Nacho Supreme Court
Thursday, June 30th, 2005I share Donovan’s doubt about how possible it is to know the difference between when a government is simply displaying a representation of characters associated with law-giving and when they are defining/establishing law via these representations.
In this case intention is unknowable.
But what the court assumes is that the government, and anything placed on government property, is capable of simply presenting a religious representation without establishing the thing represented. I suggest the government cannot be neutral because it is by nature political.

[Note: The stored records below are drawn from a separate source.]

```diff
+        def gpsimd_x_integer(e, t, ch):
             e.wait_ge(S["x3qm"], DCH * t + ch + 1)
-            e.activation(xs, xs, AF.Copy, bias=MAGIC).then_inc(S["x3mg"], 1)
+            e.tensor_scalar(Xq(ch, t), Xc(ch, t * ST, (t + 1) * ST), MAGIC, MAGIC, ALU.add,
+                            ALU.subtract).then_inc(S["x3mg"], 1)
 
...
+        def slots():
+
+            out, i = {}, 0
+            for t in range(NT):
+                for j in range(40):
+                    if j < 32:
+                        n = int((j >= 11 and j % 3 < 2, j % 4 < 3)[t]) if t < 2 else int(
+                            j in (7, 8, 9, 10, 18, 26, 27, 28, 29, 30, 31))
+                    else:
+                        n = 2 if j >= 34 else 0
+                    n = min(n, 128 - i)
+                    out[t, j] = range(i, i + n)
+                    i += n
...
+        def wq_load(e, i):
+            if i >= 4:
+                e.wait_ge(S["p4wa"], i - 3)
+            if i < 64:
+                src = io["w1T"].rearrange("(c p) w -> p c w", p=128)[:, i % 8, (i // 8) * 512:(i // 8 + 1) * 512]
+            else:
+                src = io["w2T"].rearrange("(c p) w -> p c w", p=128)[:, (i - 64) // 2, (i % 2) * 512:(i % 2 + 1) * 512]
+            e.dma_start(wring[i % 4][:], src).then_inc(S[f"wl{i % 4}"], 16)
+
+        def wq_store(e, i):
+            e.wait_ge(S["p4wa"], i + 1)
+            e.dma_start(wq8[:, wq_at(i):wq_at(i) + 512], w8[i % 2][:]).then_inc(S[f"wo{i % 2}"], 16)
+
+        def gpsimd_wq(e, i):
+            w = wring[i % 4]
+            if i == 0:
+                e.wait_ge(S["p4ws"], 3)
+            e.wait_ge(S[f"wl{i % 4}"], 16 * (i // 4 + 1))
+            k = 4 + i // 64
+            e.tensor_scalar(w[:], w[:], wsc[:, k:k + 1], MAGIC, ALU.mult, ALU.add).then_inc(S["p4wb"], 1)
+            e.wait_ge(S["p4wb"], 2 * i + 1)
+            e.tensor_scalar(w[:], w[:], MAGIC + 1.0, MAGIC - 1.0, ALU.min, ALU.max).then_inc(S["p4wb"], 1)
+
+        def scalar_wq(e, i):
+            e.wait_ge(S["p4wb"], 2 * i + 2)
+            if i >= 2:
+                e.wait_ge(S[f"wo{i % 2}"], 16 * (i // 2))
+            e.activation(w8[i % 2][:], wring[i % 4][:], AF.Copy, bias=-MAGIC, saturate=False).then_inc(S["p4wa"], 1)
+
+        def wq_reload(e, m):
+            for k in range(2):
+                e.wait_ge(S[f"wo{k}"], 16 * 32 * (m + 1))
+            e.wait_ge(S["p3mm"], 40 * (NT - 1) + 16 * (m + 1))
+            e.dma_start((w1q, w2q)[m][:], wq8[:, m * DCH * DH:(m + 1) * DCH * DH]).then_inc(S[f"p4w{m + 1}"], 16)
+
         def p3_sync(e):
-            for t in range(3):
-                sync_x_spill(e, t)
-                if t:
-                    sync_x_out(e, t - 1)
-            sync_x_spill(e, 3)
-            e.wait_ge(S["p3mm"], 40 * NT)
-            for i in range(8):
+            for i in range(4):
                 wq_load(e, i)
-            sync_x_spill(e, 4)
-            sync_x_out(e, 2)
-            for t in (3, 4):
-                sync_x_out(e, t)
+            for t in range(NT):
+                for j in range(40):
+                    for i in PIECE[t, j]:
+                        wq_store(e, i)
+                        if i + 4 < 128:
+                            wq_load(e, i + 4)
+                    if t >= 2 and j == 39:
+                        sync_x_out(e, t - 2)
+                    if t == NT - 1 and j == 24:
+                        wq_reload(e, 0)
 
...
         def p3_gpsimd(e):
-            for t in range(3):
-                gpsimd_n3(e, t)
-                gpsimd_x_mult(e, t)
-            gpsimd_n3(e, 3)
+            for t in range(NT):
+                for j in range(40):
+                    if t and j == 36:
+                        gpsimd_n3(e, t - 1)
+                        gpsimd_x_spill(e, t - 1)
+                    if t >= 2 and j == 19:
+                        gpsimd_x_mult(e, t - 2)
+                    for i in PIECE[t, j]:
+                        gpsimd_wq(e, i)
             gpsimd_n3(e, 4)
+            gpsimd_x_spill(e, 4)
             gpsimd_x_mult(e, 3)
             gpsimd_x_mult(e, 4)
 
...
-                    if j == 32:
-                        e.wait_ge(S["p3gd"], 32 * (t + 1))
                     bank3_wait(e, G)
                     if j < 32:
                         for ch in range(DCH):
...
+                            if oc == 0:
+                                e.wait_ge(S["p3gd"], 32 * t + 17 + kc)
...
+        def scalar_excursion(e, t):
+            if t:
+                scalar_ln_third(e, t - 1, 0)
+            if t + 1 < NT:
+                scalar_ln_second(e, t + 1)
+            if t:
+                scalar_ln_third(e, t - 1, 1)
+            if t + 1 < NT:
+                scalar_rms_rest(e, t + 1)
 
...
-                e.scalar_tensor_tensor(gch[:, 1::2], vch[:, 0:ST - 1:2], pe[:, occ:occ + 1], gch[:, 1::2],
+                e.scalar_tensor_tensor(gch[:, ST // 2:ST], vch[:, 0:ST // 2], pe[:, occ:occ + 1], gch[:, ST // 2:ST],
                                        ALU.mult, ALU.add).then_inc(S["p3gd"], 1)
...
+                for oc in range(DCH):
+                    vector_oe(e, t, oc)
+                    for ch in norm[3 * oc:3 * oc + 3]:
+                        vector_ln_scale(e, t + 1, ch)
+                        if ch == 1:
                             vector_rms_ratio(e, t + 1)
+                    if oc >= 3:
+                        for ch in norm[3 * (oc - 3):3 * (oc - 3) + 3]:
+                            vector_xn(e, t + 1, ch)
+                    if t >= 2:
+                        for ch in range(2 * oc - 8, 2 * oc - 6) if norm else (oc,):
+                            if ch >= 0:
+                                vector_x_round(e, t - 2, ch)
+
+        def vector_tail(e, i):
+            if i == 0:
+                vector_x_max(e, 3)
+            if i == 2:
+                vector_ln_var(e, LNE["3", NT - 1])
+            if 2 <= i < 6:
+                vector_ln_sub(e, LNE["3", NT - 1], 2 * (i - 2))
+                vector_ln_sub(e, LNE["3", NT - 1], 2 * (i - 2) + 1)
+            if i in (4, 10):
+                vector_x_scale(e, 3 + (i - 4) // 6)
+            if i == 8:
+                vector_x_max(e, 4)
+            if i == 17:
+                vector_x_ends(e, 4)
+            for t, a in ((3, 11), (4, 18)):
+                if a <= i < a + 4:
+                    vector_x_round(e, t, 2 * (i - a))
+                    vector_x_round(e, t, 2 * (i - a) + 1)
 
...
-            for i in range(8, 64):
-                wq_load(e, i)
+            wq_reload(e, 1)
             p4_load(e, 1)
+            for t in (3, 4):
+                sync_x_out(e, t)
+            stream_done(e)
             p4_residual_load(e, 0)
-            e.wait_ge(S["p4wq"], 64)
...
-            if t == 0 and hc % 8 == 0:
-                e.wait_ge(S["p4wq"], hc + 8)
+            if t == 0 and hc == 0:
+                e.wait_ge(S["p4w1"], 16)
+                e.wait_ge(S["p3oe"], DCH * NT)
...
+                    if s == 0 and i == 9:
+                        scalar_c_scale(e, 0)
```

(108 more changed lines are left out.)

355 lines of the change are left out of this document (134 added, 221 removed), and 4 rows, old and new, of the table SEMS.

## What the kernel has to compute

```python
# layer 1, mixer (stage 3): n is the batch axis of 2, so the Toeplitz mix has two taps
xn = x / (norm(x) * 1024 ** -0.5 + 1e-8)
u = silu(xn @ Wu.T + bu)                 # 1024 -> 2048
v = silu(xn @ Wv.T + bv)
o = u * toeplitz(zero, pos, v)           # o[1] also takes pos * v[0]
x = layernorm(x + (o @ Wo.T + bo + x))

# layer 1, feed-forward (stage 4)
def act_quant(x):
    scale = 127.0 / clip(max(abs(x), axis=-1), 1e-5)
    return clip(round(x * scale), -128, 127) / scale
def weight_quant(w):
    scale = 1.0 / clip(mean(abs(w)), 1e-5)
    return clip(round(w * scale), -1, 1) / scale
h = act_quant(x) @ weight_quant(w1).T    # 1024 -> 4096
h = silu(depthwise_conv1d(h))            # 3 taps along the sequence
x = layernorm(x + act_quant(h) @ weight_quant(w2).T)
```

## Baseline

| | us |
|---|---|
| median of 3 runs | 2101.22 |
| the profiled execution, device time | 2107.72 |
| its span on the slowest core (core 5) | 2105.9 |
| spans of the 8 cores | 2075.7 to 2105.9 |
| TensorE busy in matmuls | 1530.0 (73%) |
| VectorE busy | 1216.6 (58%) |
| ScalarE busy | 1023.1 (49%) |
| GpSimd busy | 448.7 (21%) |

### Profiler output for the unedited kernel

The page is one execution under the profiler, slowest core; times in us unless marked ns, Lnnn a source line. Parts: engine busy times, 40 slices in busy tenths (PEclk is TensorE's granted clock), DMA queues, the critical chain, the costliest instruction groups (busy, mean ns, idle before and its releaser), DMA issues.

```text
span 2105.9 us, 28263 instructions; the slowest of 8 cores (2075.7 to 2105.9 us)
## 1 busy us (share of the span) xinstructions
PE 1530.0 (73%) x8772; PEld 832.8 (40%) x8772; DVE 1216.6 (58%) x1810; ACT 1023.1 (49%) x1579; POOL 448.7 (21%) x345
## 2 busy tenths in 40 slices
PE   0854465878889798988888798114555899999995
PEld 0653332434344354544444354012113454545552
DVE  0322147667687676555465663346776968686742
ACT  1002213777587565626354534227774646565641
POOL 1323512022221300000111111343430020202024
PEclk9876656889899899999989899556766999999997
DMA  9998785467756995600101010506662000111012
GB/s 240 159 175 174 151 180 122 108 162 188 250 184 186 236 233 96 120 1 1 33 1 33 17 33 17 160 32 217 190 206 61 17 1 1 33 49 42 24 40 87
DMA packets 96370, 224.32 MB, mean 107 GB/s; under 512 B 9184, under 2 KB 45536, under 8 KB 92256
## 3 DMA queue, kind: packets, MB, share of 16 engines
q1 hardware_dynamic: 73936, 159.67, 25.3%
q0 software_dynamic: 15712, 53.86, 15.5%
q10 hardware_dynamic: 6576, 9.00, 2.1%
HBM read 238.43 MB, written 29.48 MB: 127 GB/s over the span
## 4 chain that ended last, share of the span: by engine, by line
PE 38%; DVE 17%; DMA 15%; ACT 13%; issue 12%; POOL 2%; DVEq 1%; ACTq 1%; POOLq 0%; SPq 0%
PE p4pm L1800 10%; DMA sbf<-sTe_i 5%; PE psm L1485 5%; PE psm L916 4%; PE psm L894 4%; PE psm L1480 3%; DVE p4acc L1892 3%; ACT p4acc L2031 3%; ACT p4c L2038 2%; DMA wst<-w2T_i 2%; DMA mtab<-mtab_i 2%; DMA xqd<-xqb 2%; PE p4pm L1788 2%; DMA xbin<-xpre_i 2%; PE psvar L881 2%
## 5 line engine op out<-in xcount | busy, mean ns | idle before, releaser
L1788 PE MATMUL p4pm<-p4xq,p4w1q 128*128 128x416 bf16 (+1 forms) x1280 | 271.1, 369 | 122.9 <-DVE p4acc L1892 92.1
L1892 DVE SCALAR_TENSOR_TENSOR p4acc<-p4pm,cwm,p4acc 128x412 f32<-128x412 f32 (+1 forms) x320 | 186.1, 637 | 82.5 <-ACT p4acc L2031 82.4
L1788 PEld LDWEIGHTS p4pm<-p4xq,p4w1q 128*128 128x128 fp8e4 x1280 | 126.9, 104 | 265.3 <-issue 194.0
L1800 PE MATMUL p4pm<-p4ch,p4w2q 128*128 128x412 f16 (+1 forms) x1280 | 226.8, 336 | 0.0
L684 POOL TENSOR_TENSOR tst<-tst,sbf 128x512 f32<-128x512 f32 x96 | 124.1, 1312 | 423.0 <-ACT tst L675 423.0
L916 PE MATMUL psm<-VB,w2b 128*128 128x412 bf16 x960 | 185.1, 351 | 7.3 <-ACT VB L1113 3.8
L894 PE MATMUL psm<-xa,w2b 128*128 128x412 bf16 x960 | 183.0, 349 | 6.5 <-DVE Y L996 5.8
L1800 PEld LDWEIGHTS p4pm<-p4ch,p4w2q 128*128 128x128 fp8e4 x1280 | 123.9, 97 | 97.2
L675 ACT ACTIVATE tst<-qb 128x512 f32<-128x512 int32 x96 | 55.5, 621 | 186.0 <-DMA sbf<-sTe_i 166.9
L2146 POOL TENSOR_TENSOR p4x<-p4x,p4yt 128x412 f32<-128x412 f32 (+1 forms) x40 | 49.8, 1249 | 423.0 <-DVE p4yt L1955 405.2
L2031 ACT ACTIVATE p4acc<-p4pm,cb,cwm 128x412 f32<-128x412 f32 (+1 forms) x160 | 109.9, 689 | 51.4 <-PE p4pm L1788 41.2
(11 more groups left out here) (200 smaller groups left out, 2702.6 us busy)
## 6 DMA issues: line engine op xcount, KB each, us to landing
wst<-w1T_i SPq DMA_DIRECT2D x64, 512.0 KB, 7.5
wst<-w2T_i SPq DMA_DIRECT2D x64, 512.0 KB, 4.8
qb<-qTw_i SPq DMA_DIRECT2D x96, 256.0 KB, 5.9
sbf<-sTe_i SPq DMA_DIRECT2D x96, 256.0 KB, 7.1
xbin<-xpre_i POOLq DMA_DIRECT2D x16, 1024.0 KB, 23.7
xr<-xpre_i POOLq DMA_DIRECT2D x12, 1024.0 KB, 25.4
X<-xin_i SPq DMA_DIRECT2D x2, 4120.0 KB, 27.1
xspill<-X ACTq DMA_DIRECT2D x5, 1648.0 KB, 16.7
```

When the courthouse or Capitol consents to a representation of Moses or Mohammed or Hammurabi or whomever presenting laws, the government is legitimating those figures and their ideologies - in effect saying yes these are law-givers, and worthy of a bass-relief statue/engraving in our finite space. That Rehnquist can assert for the Texas Case "simply having religious content or promoting a message consistent with a religious doctrine does not run afoul of the Establishment Clause," is ridiculous and frightening. Promoting a religious message is exactly what establishment is, and the dissenting opinion said as much. The only thing that could save this from Disestablishment folly is the seeking of a "secular purpose;" to this end Justice Breyer, the swing voter in the two cases at hand suggests that the Ten Commandments have a "broader moral and historical message reflective of a cultural heritage" and Rehnquist concurs saying: "the Ten Commandments have an undeniable historical meaning."

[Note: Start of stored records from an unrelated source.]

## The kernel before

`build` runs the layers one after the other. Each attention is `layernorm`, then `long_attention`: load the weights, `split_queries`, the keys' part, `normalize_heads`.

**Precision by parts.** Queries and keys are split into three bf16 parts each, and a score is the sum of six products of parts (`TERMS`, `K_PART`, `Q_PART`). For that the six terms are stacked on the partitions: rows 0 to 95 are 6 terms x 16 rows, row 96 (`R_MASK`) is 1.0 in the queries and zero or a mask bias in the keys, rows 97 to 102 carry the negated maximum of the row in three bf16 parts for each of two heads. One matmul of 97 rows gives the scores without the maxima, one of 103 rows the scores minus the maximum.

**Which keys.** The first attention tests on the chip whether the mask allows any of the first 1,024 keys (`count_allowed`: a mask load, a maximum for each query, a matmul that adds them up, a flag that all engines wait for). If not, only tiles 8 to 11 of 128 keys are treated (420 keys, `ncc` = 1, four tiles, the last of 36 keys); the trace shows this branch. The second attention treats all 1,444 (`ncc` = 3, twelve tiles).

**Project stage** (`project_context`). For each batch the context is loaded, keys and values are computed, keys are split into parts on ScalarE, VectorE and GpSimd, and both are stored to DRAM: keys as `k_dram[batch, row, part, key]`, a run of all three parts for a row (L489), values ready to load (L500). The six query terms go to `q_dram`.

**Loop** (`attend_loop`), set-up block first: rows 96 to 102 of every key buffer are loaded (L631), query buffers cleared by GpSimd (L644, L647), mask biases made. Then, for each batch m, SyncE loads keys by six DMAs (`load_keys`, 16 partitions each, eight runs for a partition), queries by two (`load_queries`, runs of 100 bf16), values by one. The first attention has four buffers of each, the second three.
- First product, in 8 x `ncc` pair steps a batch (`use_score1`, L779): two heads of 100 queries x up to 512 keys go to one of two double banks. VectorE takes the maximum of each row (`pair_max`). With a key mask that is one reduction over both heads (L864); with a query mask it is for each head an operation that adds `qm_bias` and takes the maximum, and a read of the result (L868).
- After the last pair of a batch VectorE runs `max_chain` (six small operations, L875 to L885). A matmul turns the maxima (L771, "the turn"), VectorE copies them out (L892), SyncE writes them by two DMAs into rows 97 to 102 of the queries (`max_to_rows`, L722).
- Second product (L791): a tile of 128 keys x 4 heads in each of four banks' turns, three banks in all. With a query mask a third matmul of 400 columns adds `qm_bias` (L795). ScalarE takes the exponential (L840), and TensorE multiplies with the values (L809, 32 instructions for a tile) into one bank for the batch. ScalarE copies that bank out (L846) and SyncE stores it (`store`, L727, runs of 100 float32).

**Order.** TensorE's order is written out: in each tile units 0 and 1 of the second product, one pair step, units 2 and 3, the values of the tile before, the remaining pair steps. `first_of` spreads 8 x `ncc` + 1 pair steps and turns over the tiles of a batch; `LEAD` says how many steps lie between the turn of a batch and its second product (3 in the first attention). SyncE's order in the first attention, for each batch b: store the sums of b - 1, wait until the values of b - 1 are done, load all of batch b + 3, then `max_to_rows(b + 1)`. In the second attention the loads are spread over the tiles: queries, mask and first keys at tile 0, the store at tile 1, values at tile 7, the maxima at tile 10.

Of course they do, but history isn’t neutral either, neither is morality nor culture. These are things that are used politically everyday to further agendas. This case is no different. I agree the Ten Commandments have an undeniable historical meaning, but undeniably history is able to have a religious meaning. History is not necessary secular either. The court assumes it is, and this is their true folly. Does it matter how broad the context of the moral, historical, or cultural message is? as though any of these can be truly divorced from the religion that runs throughout each.
The only historical evidence of Moses or the Ten Commandments comes from a religious text, or a text that in a certain context, hell, multiple contexts, is religious. How does the majority opinion get around this? By asserting history - which they give the veneer of neutral authority.
The distinction they make is of degree, not kind: differing from an earlier Kentucky ruling that struck a requirement for classrooms to have copies of the Ten Commandments posted, Rehnquist said the Texas display "is a far more passive use of those texts," than the earlier Kentucky case, and apparently the new one. It’s the same texts, in similar - government-owned - contexts, but one is deemed more passive and one more (I assume) aggressive. I see Scalia’s point that the court has set a precedent that won’t keep similar cases from appearing again because the court has failed to be definitive, as they are the only judges of what is passive enough to not be government establishment.
I don’t believe religion should be swept under the rug of this country, more to the point, I don’t think it’s possible to do so. I don’t mind religious displays visible to the public - without them there would be no Nativity displays out of which to steal the baby Jesus at Christmas time (only in keeping with the 2nd Commandment mind you). I don’t get offended at seeing churches - in fact I’m rather fond of looking at churches. They have their place, and it’s not on government-owned property. There is some grey area in government-religion interaction we have to sort out, but the ten commandments on government-owned property is blindingly white as establishment.
Also, if I wore a hat regularly, I would also tip it to Justice O’Connor.